Steve Buckstein is senior policy analyst at Cascade Policy Institute. He helped found Cascade 1991, and served as its president until 2004. He writes and speaks both in Oregon and nationally on a range of policy issues including economic development, taxation and budgets and education reform. Prior to founding Cascade Mr. Buckstein served on the board of Oregonians for Cost-Effective Government, was a candidate for Oregon State Treasurer in 1988, and worked for nineteen years as an investment broker in Portland. He also helped run the nation’s first state-wide school choice initiative campaign in 1990. He earned both his BS in physics and his MBA from Oregon State University.

Rob Kremer is president of the Oregon Education Coalition and executive director of the Oregon Public Charter School Service Center. He was a member of the Oregon Charter School Task Force and has been a legislative consultant on school issues in the 1997, 1999, 2001, 2003 and 2005 sessions.
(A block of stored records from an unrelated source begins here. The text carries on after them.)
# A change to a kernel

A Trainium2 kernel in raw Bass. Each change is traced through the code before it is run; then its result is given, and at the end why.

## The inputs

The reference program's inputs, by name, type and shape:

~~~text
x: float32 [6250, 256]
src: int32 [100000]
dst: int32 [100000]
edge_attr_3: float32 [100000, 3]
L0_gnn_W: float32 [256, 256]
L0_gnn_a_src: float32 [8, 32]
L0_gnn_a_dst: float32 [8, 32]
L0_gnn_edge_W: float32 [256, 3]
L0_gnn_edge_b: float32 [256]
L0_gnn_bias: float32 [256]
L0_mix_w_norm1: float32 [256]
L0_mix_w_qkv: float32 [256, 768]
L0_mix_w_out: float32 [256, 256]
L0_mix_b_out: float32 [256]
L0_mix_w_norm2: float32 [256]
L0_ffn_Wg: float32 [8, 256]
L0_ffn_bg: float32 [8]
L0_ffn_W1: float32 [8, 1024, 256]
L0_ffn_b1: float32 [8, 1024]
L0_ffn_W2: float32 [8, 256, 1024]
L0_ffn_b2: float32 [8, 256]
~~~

He has consulted on charter school start-up issues with a number of Oregon school districts, and works with the Arthur Academy charter schools that have opened charter schools in David Douglas, Reynolds and Woodburn school districts and will open a school in Portland in September 2005. He was a candidate for Oregon Superintendent of Public Instruction in 2002. He earned his BA in Economics from Willamette University and his MBA from University of Chicago.

John Liljegren is now the chief operating officer for Mastery Learning Institute, which operates four Arthur Academy Charter Schools in Oregon and plans to add more. For several years he was field director of the Oregon Public Charter School Service Center where he assisted and advocated for more than 35 charter school applicants and operating schools. He also served two years as accountability coordinator for Oregon, under a contract with the League of Oregon Charter Schools, organizing and leading the process to develop an accountability plan that can be used by charter schools throughout the state. Mr. Liljegren joined the Service Center after a 14-year career in commercial leasing, which followed seven years practicing law. He has a bachelors degree from North Park College, and a law degree from the University of California at Berkeley.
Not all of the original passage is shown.